This year’s survey finds that many of the trends identified in 2020 have accelerated over the past 12 months as firms continue to hit new fundraising heights. The seven charts displayed here illustrate how LPs are demanding more detail from fund managers across a range of areas.
As firms seek to cope with these reporting requirements, most say they plan to grow their back office team, while also increasing their reliance on outsource partners for functions such as IT, tax and accounting. The use of advanced technology, however, is on a more tentative trajectory, with smaller firms in particular reluctant to bear the costs of tech investments.
Scouring the globe for investors
The past year has seen a series of high-profile deals where US-based firms have acquired companies in the UK and, to a lesser extent, the EU. But another trend that has received less attention is that US firms are also going abroad in search of investors.
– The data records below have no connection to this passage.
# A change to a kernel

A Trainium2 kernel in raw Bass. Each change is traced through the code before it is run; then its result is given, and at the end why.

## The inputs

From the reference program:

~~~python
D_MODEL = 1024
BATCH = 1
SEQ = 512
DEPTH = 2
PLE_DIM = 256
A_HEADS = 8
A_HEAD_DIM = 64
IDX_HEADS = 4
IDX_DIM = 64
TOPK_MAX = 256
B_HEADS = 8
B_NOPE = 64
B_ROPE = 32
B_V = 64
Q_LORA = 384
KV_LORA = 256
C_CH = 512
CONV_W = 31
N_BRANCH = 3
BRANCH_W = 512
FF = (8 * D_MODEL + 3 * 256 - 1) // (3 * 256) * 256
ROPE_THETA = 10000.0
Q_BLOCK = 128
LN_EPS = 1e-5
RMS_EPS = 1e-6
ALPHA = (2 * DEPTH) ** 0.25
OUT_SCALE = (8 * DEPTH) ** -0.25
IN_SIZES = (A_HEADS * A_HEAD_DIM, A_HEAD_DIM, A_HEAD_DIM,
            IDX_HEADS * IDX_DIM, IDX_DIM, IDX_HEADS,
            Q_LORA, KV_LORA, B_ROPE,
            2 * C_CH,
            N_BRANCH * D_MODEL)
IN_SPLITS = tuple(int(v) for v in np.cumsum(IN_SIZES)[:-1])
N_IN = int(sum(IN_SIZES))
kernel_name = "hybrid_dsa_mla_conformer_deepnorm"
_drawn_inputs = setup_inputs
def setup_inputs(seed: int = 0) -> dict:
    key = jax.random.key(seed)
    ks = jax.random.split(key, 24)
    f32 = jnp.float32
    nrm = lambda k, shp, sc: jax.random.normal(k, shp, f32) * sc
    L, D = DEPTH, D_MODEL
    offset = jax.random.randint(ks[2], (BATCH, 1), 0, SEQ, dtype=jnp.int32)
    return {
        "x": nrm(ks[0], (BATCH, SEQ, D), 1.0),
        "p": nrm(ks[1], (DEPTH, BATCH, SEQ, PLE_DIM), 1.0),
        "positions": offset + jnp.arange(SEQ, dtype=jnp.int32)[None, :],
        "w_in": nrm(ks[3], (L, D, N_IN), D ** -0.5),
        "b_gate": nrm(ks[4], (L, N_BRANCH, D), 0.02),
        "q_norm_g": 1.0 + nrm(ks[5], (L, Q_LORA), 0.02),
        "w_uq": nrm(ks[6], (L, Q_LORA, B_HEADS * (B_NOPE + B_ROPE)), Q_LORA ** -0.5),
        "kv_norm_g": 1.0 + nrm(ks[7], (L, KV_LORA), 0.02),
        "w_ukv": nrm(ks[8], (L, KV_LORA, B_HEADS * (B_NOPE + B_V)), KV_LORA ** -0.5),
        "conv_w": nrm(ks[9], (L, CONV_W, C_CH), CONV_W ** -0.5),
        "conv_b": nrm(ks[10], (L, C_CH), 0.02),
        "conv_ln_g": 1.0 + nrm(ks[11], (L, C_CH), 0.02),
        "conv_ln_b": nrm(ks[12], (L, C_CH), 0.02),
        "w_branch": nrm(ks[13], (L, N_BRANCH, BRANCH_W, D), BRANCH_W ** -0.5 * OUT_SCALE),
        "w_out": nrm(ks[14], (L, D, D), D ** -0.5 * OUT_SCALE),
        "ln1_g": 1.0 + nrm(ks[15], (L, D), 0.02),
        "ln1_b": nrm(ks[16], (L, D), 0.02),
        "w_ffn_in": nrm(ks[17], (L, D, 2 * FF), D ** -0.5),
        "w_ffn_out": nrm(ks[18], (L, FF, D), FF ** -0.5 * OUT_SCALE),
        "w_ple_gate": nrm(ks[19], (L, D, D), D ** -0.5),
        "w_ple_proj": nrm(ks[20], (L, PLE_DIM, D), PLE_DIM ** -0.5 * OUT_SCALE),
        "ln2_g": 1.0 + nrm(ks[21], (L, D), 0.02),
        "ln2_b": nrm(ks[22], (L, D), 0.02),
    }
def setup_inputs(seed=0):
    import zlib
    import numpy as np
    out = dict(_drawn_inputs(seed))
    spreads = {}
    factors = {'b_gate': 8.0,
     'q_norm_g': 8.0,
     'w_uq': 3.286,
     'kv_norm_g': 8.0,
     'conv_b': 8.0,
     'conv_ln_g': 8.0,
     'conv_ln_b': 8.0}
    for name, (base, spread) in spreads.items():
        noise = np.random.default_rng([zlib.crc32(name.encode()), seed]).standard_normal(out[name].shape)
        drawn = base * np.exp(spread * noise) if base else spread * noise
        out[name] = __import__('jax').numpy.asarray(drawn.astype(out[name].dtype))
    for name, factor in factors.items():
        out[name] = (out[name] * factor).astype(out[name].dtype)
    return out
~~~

Over half of respondents said that European LPs will make up a larger share of their investor base at the next fundraise, while around one-third expect Asia-Pacific and the Middle East to provide more investors.
Fund size matters
Amid a booming market for private funds, with huge volumes of capital searching for yield, this year’s survey sees a large rise in firms reporting that the next fund will be larger than their current vintage. Some 73 percent of respondents expect their next fund to grow in size and less than 6 percent of respondents expect it to be smaller. These figures mark a significant change from previous editions of the survey, when the share of respondents expecting the next fund to be bigger had hovered between 62 and 65 percent.
Every CFO will be acutely aware that breadth and complexity of LPs’ due diligence requirements increases every year. In particular, investors are increasingly focusing on firms’ ESG credentials. Almost nine in 10 respondents said they are ‘always’ or ‘sometimes’ asked if they have an ESG consultant to advise on responsible investing – a 13 percent increase from last year’s survey. Cybersecurity is another major investor concern; 46 percent of respondents are ‘always’ asked about their readiness for a cyberattack by LPs.
Firms battle to increase headcount
With intense fundraising and dealmaking activity, along with the ever-increasing list of investor requirements, back office teams are busier than ever. It will come as no surprise to see a huge increase in firms expecting to grow back office teams. The proportion planning to add more than one hire has more than doubled to 45 percent, compared with 18 percent last year. Whether firms can actually find the recruits in this job market is another question.
Managers remain tepid in welcoming waterfall technology
The past two years have seen a modest rise in firms adopting technology for waterfall calculations. The share of firms that say they use technology has reached 18 percent, up from just 6 percent two years ago. Another 16 percent report that they plan to adopt technology. Nevertheless, a resounding two-thirds majority remain steadfast in rejecting automated waterfalls. A preference for using Excel is listed as the most common reason for avoiding waterfall technology, with many firms considering technology unnecessary or excessively expensive.
Outsourcing grows as firms offload non-core functions
The pressure on back office teams, coupled with the challenges in hiring the right staff while keeping payroll costs under control, means that outsourcing remains a logical strategy. The past year has seen a significant rise in outsourcing across the board. Almost half of firms told us that they plan to increase the outsourcing of IT, with tax, fund accounting and compliance the next most popular functions to outsource. The proportion of firms planning to increase the outsourcing of compliance rose from 27 percent to 40 percent.
Advanced technology remains a future aspiration
Technology and automation may seem the obvious tools to make back office processes more efficient, but this year’s survey again finds a mixed picture in terms of take-up of tech solutions. Cloud computing is becoming ubiquitous – 55 percent of firms have implemented this technology, up almost 10 percent from last year. But more advanced forms of technology remain largely absent. Only 4 percent of respondents claim to use machine learning tools, while AI and robotic process automation are used by less than 3 percent.